Available scholarship on educational instruction proves the existence of a multiplicity of theories and paradigms geared toward fostering class participation, enhancing the learning processes, and facilitating the transfer of knowledge right through a professional development program for all participants (Gegenfurtner & Vauras, 2012; Wlodkowski, 2011).
This paper compares two such theories, namely Wlodkowski’s motivational framework for culturally responsive teaching and Keller’s ARCS model, before reviewing and discussing two scholarly documents regarding the two models and how they are currently perceived in adult education.
The motivational framework for culturally responsive teaching is firmly grounded on the presumptions that professional development programs are multicultural environments where teachers must relate their content to participants of varying backgrounds, and that engagement in learning is the visible outcome of motivation, which is described in the framework as the natural capability to direct energy in the pursuit of an objective (Wlodkowski, 2011).
In contrast, Keller’s ARCS model is premised on Tolman’s and Lewin’s expectancy-value theory, which presupposes that individuals are motivated to learn if there is intrinsic or extrinsic value in the knowledge presented and if there exists an optimistic expectation for achieving success (Keller 2000).
Consequently, it can be argued that the motivating factors in both theories are different.
The above view is reinforced by the fact that while Wlodkowski’s model comprises four motivational conditions namely establishing inclusion, developing the attitude of learners, enhancing the meaning of content and engendering competence among those involved in professional development programs, Keller’s ARCS model entails four thematic areas namely attention, relevance, confidence, and satisfaction (Huett et al., 2010; Wlodkowski, 2011).
In this context, it can be argued that both theories view relevance/meaning as important in motivating learners and that the instructor and learners should collaboratively create or enhance the mentioned motivational conditions.
As documented in the existing literature, both theories also emphasize the creation of confidence and the development of attitude among learners.
However, while the confidence facet of the ARCS model is grounded on instituting positive expectations for achieving success among learners, Wlodkowski’s model focuses more on the development of attitude, and argues that it is the function of the instructor and learners to create a favorable disposition toward the learning experience through personal relevance and choice (Huett et al., 2010; Wlodkowski, 2011).

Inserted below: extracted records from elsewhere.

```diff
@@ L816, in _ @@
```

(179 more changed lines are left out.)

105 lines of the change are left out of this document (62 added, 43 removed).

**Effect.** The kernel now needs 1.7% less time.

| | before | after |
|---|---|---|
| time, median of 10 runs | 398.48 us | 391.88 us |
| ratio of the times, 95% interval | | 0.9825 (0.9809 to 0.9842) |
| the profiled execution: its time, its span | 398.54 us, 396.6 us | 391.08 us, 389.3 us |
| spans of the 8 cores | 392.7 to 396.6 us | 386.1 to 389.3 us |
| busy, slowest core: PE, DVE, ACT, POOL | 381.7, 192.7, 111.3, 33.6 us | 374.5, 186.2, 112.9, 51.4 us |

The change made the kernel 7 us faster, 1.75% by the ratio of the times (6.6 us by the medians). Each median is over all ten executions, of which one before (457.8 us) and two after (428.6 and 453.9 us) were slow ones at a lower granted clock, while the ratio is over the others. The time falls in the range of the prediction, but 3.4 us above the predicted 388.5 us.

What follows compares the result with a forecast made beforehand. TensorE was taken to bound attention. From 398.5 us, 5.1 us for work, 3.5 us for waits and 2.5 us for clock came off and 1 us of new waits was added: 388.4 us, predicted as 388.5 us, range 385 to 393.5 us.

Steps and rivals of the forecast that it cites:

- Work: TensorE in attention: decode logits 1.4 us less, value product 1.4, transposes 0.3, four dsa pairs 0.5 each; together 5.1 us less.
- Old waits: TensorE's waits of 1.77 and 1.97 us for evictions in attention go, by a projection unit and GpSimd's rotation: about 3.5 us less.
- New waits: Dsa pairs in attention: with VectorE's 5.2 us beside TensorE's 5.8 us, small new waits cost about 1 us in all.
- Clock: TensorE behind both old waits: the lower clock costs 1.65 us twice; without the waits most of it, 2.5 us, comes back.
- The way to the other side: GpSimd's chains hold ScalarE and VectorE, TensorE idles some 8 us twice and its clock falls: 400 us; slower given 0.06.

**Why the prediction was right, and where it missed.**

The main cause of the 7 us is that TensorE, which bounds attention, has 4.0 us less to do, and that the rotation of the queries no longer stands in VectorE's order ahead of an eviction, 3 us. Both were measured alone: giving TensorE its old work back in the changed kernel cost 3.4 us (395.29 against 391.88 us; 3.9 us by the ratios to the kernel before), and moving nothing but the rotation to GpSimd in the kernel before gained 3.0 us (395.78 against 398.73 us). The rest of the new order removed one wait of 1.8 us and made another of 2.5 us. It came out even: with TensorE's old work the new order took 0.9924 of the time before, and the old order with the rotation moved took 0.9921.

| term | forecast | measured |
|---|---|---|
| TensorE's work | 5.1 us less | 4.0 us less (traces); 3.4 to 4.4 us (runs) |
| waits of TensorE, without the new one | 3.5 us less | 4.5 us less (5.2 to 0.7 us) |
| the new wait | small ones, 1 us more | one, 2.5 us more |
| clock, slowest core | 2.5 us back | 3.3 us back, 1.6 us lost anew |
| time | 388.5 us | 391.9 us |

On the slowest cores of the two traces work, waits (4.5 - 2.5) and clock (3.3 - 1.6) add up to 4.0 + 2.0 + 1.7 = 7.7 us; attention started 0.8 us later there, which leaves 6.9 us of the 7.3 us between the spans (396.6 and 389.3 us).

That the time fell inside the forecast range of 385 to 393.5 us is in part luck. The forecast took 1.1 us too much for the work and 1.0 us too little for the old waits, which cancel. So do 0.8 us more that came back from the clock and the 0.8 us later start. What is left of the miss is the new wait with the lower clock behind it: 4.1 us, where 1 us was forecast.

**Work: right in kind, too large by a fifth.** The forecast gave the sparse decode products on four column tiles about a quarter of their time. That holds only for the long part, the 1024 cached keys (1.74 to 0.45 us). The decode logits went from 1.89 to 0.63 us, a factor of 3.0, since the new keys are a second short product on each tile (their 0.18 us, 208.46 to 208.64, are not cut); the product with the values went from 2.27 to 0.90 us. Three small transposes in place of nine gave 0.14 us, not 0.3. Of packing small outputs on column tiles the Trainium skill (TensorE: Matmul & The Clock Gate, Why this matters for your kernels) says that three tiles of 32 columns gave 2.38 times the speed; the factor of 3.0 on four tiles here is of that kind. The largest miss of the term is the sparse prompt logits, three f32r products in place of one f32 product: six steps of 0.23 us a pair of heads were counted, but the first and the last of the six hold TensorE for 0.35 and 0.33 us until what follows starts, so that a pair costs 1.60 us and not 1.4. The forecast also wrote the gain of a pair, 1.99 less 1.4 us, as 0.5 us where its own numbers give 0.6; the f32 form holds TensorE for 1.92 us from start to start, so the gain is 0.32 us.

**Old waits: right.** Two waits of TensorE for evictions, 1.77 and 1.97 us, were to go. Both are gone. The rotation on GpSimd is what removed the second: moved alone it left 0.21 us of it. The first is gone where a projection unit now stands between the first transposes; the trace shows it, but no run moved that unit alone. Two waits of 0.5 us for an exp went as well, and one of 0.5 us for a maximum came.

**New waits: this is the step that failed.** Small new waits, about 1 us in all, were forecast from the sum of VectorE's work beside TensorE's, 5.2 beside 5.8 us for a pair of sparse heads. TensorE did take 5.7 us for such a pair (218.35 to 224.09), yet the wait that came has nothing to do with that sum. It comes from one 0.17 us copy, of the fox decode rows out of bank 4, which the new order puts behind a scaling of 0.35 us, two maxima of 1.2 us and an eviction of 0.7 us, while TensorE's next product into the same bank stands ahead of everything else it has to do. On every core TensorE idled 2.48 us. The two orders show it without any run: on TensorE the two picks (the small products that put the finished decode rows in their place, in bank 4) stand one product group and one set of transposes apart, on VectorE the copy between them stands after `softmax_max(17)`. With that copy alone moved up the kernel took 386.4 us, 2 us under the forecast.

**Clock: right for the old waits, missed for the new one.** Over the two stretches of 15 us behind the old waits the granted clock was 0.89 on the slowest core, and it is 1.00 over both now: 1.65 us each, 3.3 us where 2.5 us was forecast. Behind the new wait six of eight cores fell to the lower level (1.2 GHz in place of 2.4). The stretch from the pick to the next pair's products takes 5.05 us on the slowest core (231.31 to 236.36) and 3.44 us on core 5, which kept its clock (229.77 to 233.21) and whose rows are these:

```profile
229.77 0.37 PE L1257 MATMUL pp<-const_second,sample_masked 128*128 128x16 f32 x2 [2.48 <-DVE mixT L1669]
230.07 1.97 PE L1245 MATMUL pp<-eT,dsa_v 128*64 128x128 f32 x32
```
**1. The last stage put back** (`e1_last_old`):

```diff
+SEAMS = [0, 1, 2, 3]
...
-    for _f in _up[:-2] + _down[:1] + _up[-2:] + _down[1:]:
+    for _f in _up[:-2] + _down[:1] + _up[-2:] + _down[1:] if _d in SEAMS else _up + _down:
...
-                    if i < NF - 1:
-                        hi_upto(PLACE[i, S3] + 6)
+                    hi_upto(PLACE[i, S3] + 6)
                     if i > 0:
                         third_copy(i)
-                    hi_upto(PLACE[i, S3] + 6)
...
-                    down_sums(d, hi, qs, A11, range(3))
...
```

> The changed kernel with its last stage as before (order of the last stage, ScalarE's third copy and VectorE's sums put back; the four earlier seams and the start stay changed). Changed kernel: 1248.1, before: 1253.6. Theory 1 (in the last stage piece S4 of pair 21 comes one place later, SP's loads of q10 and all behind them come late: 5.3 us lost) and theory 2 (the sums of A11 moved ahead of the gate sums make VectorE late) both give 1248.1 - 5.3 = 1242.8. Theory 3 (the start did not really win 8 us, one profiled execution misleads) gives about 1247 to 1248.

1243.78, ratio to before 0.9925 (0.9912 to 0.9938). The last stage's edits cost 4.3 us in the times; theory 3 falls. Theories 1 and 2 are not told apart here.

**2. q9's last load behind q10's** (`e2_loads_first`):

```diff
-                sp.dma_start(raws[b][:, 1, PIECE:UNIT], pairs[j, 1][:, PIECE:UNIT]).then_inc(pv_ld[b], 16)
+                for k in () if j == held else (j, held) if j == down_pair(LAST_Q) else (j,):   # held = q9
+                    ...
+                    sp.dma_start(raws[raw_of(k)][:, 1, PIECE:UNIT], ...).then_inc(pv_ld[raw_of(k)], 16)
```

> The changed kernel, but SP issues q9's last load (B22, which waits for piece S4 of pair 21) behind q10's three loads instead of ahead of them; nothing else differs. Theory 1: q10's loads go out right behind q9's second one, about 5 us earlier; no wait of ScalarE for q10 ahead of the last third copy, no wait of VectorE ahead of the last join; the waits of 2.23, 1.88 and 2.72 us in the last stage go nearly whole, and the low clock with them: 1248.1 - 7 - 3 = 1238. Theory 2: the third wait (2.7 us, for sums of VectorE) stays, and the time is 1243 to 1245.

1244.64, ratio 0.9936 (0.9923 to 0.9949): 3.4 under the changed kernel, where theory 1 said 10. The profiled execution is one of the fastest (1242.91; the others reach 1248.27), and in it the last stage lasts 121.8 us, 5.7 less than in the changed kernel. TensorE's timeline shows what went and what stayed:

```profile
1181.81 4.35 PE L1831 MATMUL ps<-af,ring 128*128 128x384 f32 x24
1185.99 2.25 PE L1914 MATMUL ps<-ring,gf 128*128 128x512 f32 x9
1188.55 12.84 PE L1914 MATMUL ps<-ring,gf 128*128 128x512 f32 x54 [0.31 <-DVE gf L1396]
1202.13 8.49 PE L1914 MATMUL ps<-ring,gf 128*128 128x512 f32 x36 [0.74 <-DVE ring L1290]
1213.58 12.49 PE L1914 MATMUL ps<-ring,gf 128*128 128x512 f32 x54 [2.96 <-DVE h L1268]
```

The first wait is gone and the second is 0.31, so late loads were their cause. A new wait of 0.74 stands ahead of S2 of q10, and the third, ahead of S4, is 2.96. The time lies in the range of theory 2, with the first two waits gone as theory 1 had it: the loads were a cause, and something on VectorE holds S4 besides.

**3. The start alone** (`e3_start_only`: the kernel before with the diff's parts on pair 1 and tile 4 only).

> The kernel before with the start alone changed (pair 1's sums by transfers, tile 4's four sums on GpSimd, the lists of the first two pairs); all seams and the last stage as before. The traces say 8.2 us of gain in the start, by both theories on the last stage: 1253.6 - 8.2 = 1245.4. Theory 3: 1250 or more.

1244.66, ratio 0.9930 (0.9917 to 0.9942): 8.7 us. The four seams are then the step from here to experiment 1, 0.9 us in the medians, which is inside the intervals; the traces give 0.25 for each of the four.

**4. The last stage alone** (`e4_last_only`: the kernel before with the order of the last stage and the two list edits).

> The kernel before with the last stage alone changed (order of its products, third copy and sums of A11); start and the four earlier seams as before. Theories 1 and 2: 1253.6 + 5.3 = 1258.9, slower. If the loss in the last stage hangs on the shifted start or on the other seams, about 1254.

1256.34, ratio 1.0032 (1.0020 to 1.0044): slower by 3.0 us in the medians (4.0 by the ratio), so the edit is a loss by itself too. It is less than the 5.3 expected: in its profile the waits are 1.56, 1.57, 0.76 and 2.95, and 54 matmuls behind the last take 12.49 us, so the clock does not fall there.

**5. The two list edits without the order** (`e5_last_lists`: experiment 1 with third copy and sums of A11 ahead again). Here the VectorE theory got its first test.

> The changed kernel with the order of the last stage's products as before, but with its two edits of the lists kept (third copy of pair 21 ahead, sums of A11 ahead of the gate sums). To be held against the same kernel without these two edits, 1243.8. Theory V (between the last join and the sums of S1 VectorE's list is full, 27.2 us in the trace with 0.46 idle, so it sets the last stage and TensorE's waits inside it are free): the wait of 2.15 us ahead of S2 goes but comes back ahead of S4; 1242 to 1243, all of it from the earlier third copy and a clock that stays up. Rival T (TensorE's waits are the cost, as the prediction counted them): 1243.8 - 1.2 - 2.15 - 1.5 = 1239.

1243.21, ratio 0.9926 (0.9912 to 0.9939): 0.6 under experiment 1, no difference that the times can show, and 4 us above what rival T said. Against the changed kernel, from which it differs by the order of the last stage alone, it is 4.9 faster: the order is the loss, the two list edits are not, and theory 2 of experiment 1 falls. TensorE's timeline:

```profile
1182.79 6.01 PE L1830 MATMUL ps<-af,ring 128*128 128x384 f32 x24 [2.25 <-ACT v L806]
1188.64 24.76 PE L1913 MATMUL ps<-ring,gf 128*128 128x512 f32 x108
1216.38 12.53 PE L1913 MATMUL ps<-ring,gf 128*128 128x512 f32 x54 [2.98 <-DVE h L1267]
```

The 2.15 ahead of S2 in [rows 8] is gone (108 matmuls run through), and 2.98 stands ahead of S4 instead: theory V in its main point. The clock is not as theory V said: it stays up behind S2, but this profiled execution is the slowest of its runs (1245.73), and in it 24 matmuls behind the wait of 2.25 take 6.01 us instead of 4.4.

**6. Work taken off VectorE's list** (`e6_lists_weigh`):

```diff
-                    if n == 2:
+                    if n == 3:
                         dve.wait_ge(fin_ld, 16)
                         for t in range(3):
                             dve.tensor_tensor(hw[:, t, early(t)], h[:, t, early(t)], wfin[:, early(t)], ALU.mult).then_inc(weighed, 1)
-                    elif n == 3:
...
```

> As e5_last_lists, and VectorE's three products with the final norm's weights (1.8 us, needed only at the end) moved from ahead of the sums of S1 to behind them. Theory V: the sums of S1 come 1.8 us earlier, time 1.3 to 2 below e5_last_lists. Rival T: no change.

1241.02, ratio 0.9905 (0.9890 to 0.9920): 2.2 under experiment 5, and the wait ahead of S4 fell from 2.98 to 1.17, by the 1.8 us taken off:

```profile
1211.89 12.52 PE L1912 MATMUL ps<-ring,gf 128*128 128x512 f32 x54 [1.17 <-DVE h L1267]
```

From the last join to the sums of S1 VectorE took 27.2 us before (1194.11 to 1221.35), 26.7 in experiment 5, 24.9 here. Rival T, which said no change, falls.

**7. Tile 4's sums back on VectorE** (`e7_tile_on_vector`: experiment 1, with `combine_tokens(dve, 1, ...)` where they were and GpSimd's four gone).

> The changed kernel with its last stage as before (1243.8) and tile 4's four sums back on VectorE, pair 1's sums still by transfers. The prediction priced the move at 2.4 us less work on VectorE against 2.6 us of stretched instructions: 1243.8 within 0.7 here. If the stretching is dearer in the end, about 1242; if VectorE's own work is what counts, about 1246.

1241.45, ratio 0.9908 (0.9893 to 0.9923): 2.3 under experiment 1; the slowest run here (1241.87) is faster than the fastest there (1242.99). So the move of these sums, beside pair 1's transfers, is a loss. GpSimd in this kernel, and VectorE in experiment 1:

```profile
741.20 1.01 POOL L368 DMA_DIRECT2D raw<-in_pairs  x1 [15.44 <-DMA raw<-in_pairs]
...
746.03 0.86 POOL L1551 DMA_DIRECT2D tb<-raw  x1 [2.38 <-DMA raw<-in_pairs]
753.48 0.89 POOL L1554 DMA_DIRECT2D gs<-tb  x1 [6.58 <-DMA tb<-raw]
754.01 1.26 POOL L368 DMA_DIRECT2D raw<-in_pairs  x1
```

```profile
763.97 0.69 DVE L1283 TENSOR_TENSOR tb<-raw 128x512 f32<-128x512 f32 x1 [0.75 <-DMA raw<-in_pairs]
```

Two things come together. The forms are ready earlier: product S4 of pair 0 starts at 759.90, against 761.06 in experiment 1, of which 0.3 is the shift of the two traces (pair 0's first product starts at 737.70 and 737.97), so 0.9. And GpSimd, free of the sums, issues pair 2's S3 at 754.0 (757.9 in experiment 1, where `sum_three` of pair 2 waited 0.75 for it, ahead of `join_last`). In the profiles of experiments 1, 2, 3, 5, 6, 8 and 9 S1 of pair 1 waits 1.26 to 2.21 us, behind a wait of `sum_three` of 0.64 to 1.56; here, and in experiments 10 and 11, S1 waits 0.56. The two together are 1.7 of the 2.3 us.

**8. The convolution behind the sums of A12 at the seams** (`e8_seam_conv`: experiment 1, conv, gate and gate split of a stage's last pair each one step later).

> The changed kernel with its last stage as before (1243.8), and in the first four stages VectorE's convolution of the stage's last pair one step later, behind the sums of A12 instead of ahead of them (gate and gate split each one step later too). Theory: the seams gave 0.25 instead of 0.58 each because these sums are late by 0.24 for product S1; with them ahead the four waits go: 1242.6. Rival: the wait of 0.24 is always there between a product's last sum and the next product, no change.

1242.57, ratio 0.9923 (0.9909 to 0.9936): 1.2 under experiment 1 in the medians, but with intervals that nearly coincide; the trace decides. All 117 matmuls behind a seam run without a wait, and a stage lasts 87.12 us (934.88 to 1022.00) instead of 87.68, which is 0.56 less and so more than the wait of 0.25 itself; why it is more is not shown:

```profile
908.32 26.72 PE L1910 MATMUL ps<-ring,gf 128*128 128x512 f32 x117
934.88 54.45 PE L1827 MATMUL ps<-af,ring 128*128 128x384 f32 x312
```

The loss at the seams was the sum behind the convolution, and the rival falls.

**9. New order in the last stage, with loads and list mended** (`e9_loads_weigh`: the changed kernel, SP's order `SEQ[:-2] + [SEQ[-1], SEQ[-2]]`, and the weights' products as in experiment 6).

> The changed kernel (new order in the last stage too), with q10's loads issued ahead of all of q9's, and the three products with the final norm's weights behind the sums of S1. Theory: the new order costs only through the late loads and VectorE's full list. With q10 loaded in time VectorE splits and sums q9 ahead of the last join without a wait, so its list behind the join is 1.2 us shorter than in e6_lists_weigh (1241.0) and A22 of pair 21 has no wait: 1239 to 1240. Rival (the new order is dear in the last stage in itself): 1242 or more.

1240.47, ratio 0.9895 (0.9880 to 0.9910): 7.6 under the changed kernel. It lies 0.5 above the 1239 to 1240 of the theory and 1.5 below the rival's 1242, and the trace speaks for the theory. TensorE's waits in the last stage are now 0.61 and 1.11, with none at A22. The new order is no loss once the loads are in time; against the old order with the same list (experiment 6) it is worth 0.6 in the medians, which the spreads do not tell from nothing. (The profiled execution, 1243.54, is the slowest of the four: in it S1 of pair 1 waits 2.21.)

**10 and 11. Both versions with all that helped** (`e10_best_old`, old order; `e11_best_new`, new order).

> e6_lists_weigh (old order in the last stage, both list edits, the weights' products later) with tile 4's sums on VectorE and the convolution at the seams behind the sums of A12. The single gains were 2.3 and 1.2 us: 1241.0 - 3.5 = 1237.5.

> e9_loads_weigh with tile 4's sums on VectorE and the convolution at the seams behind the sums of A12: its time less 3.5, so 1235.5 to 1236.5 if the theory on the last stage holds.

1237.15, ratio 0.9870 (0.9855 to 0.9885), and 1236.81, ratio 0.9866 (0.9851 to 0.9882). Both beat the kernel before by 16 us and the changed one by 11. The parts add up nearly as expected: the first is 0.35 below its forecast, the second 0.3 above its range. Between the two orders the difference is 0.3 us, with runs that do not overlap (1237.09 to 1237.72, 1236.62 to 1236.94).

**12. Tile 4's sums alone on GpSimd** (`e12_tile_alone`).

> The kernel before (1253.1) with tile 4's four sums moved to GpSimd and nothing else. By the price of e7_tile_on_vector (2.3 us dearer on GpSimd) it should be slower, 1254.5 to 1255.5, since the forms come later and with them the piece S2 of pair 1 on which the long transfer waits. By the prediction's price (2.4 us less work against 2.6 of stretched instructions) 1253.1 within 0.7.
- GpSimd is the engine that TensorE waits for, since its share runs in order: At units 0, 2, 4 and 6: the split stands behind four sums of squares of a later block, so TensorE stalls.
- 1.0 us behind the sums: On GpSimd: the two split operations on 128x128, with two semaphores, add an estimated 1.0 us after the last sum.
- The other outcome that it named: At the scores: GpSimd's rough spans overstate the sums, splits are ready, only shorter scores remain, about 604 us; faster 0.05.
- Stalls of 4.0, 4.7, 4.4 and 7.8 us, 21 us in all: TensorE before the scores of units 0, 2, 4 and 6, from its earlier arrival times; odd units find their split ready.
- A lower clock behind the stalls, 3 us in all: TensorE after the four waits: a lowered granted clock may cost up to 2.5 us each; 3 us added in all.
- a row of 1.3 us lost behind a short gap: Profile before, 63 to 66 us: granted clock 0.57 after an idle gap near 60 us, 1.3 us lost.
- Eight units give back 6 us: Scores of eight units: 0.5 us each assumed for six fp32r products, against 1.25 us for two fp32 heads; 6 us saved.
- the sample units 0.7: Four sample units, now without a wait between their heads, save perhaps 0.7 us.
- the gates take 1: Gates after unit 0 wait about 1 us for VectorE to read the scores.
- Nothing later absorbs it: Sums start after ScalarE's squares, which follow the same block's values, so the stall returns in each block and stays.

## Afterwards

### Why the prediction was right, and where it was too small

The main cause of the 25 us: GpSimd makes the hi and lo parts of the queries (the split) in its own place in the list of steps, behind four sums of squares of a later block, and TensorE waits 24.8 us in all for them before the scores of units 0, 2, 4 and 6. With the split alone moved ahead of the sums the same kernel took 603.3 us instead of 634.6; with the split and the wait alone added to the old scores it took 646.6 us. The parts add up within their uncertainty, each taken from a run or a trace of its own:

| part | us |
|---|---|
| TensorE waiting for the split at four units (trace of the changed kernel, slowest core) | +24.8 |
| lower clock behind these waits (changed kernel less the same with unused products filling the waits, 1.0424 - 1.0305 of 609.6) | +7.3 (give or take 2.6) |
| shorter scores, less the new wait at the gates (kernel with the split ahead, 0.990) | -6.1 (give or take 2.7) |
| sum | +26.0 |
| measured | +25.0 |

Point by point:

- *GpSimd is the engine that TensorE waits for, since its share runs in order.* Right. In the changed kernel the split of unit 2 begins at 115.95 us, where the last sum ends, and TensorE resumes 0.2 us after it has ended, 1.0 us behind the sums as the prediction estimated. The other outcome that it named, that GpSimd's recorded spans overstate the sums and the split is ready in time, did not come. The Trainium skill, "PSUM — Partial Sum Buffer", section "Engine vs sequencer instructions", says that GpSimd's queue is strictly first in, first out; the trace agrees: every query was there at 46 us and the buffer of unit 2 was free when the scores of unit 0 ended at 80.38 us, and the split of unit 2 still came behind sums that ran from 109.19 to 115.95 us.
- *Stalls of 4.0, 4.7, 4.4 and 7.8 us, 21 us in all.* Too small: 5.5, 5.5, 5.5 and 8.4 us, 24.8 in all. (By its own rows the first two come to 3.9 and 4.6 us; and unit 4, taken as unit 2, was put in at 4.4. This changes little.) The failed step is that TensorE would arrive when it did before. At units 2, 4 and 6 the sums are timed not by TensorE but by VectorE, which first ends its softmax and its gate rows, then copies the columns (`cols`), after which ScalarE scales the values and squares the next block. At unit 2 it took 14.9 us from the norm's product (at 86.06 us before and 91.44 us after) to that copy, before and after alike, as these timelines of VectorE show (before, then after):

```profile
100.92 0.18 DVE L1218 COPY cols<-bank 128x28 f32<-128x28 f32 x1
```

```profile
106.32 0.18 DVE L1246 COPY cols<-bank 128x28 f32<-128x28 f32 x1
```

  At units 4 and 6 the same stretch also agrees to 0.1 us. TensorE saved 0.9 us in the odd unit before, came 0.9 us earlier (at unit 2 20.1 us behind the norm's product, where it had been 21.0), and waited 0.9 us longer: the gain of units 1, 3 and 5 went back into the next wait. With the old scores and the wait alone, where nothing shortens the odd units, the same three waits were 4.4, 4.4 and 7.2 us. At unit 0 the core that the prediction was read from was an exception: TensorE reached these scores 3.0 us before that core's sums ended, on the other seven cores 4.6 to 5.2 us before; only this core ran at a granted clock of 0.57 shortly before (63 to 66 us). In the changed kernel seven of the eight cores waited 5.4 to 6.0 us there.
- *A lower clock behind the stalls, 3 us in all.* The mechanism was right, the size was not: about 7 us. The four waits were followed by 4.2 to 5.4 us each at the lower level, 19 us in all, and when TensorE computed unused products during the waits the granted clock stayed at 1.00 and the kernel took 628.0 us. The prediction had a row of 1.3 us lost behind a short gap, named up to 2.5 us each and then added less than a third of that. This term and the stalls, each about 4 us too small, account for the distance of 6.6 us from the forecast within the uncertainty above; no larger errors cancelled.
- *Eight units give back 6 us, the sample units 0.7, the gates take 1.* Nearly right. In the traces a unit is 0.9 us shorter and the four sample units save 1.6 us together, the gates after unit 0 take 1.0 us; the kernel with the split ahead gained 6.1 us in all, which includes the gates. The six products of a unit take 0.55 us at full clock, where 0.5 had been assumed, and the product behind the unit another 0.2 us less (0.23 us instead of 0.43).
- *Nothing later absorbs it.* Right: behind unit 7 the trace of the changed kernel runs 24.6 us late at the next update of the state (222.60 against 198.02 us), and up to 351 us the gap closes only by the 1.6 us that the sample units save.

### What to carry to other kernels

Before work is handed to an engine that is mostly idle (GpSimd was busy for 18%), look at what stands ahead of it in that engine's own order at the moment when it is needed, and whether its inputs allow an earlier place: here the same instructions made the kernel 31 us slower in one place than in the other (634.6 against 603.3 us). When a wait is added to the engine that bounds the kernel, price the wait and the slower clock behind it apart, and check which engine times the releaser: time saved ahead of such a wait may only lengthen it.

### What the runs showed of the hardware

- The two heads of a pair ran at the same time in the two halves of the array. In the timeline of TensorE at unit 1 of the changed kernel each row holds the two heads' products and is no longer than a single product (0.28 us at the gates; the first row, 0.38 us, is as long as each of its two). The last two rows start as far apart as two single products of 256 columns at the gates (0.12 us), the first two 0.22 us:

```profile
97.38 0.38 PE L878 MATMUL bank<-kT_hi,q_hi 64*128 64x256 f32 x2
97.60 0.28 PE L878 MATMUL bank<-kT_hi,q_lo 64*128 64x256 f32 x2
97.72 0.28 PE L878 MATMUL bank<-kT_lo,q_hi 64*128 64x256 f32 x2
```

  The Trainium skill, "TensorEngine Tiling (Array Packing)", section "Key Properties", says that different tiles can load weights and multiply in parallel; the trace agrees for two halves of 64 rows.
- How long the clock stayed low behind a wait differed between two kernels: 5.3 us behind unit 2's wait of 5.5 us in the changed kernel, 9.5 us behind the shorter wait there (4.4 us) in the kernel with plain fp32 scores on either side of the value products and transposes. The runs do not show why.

In reviewing and discussing two academic sources regarding the two models, it is essential to mention that Gegenfurtner and Vauras (2012) underscore the value of the motivational conditions in Wlodkowski’s model (establishing inclusion, developing attitude, enhancing meaning, engendering competence) in any attempt aimed at developing intrinsic motivation among all participants in a professional development program.
Tellingly, the authors’ also acknowledge that the motivational conditions work in concert, hence the importance of clearly understanding the program among adult learners, developing a deeper understanding of the participants, building on the principles of adult learning, as well as being contextual, fundamental, and responsible.
Consequently, this model has a place in adult learning, particularly when it comes to the employment of motivational conditions to instill learning among the adult population.
Lastly, in their study on John M. Keller and his contributions to the field of educational technology, Francom and Reeves (2010) suggest that the researcher’s motivational concepts and strategies not only provide systematic ways to positively influence learner motivation based on the conception that behavior is a function of the person and environment, but also avail a basis through which instructors teaching adult education can provide adequate attention to learners in instructional settings and more accurately provide them with an in-depth understanding about how to influence motivation to learn.
In retrospect, there is compelling evidence indicating that adult learners need to be motivated to learn and instructors need to establish positive expectations for achieving success among this group of the population, hence the applicability of the two models to modern learning environments in adult education.
References
Francom, G., & Reeves, T.C. (2010). John M. Keller: A significant contributor to the field of educational technology. Educational Technology, 55-58. Web.
Gegenfurtner, A., & Vauras, M. (2012). Age-related differences in the relation between motivation to learn and transfer of training in adult continuing education. Contemporary Educational Psychology, 37(1), 33-46.
Huett, J.B., Moller, L., Young, J., Bray, M., & Huett, K.C. (2010). Supporting the distant student: The effect of ARCS-based strategies on confidence and performance. Quarterly Review of Distance Education, 9(2), 113-126.
Wlodkowski, R.J. (2011). Enhancing adult motivation to learn: A comprehensive guide for teaching adults. San Francisco, CA: John Wiley & Sons.